Mise au point de l'objectif
Jean RODHAIN, « Mise au point de l'objectif », in Jean RODHAIN, Charité à géométrie variable, Paris, SOS / Desclée de Brouwer, 1969. p. 45-47[1]
Mise au point de l'objectif
Je croyais, jusqu'ici, les Limbes remplies des seuls Justes d'Israël. Un seul peuple élu dans l'attente de son propre Messie.
Je sais maintenant que ce Messie ouvrit la porte de « beaucoup d'autres demeures préparées dans la Maison de son Père » (Joa.

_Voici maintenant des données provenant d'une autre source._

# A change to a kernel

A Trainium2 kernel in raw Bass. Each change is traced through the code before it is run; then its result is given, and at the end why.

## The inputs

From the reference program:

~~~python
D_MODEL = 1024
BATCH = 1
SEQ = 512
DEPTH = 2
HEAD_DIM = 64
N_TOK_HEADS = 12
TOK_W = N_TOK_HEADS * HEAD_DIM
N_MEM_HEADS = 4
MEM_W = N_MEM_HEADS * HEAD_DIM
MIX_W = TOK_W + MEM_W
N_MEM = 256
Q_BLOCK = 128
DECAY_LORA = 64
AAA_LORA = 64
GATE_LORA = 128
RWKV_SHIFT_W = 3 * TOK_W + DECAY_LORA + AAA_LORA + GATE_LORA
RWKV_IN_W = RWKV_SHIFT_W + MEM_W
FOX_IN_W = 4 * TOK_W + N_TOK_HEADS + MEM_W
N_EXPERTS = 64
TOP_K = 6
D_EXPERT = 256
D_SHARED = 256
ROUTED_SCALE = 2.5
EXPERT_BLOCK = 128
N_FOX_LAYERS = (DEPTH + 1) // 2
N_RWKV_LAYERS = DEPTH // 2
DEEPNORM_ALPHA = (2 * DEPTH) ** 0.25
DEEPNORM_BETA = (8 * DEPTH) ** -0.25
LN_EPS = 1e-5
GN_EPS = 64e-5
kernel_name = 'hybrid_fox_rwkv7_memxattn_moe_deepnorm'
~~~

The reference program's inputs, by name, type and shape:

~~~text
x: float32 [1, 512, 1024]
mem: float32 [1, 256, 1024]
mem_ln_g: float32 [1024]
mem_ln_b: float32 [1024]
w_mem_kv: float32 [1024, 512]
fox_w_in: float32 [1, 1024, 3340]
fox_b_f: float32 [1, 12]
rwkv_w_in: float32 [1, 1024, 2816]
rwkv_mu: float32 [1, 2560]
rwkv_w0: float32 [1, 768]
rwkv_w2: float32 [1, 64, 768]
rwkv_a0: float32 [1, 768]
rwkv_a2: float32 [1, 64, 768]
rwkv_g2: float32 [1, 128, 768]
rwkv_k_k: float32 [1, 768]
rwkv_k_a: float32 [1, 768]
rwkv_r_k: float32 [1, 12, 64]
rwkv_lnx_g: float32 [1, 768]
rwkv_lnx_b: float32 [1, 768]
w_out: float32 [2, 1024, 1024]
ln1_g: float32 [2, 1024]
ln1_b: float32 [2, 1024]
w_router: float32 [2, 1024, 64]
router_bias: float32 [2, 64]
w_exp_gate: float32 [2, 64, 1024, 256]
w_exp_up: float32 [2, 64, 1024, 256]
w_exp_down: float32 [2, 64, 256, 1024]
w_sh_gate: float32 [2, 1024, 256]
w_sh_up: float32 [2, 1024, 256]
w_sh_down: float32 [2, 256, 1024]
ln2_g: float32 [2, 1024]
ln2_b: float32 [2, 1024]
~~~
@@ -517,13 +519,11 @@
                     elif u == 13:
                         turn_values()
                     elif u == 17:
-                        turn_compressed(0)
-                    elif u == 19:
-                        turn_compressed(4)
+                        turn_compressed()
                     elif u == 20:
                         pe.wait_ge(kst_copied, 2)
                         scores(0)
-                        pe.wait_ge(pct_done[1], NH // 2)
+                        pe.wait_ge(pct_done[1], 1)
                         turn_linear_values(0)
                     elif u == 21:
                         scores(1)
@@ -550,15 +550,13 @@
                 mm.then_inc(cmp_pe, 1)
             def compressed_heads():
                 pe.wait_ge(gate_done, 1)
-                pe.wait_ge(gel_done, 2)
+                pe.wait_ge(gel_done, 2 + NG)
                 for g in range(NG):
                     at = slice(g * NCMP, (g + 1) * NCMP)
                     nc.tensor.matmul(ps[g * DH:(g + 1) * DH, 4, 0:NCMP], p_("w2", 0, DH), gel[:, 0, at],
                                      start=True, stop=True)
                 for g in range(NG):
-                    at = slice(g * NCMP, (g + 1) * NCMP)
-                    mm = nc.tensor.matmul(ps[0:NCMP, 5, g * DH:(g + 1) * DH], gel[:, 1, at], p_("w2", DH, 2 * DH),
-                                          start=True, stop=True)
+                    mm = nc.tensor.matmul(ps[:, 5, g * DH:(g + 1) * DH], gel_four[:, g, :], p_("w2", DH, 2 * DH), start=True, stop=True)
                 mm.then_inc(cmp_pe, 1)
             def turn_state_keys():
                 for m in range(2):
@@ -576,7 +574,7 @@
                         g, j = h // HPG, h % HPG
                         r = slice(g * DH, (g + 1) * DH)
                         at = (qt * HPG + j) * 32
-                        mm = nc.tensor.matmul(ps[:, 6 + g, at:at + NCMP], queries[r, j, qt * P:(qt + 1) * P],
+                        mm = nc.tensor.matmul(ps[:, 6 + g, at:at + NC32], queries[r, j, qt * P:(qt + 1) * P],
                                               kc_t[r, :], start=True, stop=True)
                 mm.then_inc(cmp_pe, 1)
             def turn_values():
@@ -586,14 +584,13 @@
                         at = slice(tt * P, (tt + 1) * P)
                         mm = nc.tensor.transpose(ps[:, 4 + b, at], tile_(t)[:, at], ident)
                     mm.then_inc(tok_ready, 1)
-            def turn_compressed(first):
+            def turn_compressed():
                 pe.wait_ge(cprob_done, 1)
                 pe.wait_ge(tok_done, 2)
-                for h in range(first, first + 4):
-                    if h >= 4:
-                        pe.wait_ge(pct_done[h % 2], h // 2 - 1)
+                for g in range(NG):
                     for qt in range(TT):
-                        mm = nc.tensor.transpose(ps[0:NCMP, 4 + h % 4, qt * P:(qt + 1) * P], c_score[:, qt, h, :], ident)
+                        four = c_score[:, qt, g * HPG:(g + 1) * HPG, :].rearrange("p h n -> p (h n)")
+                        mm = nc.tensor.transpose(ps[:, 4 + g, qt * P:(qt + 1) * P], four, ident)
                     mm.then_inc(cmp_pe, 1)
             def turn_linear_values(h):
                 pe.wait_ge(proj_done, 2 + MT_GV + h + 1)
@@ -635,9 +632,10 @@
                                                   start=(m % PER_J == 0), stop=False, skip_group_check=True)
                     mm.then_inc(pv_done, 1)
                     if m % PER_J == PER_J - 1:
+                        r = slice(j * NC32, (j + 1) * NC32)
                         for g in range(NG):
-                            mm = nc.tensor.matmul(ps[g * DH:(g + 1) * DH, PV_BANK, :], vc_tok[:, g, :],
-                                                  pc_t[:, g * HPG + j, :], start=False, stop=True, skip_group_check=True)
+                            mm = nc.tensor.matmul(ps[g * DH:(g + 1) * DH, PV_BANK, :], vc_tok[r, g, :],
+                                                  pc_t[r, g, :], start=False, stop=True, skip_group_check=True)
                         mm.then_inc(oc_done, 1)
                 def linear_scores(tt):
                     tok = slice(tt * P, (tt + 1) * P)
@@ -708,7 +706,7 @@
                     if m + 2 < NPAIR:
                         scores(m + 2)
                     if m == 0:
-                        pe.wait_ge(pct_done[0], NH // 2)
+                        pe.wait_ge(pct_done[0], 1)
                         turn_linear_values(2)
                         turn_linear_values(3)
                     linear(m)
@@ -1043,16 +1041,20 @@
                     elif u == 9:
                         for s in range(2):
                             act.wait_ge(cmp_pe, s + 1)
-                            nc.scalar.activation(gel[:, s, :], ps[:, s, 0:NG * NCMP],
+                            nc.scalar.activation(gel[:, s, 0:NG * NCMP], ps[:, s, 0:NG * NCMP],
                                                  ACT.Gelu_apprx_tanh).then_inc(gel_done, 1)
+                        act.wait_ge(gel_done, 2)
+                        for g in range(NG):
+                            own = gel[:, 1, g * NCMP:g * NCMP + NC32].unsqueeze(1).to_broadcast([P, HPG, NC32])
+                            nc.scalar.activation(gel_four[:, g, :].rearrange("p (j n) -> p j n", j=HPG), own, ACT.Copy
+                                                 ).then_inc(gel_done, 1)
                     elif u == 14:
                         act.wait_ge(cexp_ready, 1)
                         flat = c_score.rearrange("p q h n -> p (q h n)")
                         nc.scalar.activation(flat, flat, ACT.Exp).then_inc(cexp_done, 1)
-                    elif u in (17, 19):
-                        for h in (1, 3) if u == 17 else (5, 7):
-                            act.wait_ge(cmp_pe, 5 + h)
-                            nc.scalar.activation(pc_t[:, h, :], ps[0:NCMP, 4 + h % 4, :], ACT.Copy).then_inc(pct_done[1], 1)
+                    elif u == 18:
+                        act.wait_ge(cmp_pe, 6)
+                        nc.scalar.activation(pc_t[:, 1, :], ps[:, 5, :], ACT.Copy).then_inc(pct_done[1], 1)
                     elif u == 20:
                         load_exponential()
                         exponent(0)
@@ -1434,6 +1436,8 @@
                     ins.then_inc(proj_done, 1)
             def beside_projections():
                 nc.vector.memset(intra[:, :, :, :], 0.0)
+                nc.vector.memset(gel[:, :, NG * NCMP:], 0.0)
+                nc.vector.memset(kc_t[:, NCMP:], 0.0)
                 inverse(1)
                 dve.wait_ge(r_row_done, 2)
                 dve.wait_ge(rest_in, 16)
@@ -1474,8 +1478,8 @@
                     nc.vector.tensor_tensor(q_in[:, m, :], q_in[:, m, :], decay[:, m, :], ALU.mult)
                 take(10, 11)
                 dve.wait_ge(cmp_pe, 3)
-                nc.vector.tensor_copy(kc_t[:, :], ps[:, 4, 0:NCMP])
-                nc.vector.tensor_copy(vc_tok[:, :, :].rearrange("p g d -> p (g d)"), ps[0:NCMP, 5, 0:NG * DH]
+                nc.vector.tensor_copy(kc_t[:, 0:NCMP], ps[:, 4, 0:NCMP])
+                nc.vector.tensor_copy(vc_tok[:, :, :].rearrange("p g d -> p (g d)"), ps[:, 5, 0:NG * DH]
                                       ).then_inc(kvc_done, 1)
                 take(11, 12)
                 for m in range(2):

XIV, 2).
En même temps que les justes de la Bible, C'est le Peuple de Dieu tout entier racheté,
Les hommes des cavernes comme les Assyriens,
Les Aztèques comme les scribes égyptiens.
Ils sont entrés par la même Porte,
A la même heure,
Tous ces justes sans Bible.
Depuis hier, je le sais et je vous louerai désormais, Seigneur, pour vos peuples innombrables, mes frères insoupçonnés.
Comme le Pharisien convaincu d'être seul de la race élue,
Comme l’Européen d'avant Christophe Colomb, persuadé être seul le centre du monde,
je m'imaginais, parmi toutes les autres planètes désertes,
notre terre, unique, privilégiée et elle seule peuplée.
Et maintenant j'admets, Seigneur, que je n'ai pas le droit de mesurer votre Création avec mes centimètres,
ni de limiter votre Rédemption avec nos explications.
Vous entrez « même les portes fermées »,
Et nous ne pouvons savoir vos présences imperceptibles ni mesurer vos créations illimitées.
Découverte lointaine de mondes inaccessibles,
Découverte imprévisible de mondes habités,
J'y rêverai jour et nuit.
Mais ce matin, découverte pas lointaine :
A quatre heures d'avion, le monde de la faim.
Découverte parfaitement prévisible :
Deux milliards de mes frères sont pauvres,
d'une pauvreté inconnue en douce France.
Je ne serai pas jugé sur les Assyriens d'avant le Déluge, ni sur les Indiens d'avant Christophe Colomb.
Mais je serai jugé sur mes contemporains.
La balance me pèsera en face des hommes du Tiers-Monde, plus pauvres que Lazare.
Je ne serai pas jugé sur la pluralité des mondes habités, ni sur la théologie de ces humanités insoupçonnées,
mais sur la pluralité de ces pauvretés contemporaines
et sur mes devoirs vis-à-vis de l'humanité d'aujourd'hui.
Comme le photographe ajuste son diaphragme,
Comme devant la télévision on tourne le bouton de réglage,
Je cherche entre l'Asie et l'Afrique
le cadrage pour mon regard fatigué.
Plus je mets au point, plus, sur le petit écran secret,
je vois se préciser les images.
Je distingue peu à peu, sous un autre éclairage,
avec d'autres dimensions, les présences
de tous ceux que le Seigneur a placés sur ma route,
et que je n'avais pas, jusqu'ici,
aperçus ainsi.
[1] Texte formellement daté par Françoise Mallebay au 10 janvier 1965.